Records from a dataset:
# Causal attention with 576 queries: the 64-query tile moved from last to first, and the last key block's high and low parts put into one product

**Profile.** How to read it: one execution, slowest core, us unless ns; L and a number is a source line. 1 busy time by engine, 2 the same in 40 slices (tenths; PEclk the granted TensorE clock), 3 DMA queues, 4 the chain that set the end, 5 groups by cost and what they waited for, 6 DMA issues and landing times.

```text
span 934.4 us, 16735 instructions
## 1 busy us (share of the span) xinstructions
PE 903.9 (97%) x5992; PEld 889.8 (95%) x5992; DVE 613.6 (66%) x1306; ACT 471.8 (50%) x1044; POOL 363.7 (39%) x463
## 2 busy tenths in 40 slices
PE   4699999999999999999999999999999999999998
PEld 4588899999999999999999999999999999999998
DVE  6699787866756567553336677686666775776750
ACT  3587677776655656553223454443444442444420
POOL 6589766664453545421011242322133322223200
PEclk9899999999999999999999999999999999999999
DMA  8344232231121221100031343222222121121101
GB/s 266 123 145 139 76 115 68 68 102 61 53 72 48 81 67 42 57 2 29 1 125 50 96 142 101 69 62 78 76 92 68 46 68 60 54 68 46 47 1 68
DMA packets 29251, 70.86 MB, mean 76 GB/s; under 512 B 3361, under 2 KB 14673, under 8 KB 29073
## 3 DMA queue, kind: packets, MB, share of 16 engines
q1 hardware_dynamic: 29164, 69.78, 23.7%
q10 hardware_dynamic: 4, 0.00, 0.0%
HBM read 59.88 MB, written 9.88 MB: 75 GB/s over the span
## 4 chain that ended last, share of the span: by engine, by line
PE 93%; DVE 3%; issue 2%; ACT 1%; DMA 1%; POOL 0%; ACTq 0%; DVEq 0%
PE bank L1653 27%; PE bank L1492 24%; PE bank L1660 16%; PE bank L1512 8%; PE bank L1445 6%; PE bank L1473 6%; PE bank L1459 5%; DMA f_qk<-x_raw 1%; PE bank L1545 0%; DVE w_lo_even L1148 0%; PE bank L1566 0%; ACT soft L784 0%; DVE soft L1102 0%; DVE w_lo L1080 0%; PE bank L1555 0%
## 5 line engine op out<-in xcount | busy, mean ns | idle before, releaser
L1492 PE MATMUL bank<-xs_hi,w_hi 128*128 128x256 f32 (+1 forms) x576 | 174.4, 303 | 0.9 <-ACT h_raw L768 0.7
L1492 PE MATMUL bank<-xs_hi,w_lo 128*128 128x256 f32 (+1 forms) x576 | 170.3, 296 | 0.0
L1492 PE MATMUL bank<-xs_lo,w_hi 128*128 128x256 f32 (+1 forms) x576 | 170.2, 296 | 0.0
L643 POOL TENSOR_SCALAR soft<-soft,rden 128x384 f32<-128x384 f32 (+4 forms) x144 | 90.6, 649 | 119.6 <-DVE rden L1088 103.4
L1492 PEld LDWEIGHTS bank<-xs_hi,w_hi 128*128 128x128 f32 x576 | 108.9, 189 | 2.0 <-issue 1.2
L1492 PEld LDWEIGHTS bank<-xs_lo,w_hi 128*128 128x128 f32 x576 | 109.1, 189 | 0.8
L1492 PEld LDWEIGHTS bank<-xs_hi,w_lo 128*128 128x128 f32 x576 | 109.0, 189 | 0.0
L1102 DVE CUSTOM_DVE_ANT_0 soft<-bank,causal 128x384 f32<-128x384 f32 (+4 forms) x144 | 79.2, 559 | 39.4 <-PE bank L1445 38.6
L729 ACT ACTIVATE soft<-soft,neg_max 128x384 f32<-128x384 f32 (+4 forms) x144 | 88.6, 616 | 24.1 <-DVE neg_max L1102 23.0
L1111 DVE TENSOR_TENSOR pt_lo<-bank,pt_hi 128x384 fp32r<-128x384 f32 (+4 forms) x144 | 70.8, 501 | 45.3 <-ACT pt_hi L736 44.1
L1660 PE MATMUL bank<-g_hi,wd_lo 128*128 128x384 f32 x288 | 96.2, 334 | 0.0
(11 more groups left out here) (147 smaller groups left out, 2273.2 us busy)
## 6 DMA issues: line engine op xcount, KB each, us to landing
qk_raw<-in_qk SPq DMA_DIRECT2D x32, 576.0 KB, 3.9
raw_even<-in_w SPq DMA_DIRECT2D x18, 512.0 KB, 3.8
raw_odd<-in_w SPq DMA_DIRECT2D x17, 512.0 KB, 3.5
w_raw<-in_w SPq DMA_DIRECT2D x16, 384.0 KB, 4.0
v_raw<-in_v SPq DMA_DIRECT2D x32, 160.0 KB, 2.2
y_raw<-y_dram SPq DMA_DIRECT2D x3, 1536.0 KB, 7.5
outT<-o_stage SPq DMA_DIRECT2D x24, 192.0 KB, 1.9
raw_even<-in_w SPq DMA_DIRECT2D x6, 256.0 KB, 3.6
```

* _Task to complete_
Return all lines from the data above with "span" in them.

* _Response to the exercise_
span 934.4 us, 16735 instructions
## 1 busy us (share of the span) xinstructions
HBM read 59.88 MB, written 9.88 MB: 75 GB/s over the span
## 4 chain that ended last, share of the span: by engine, by line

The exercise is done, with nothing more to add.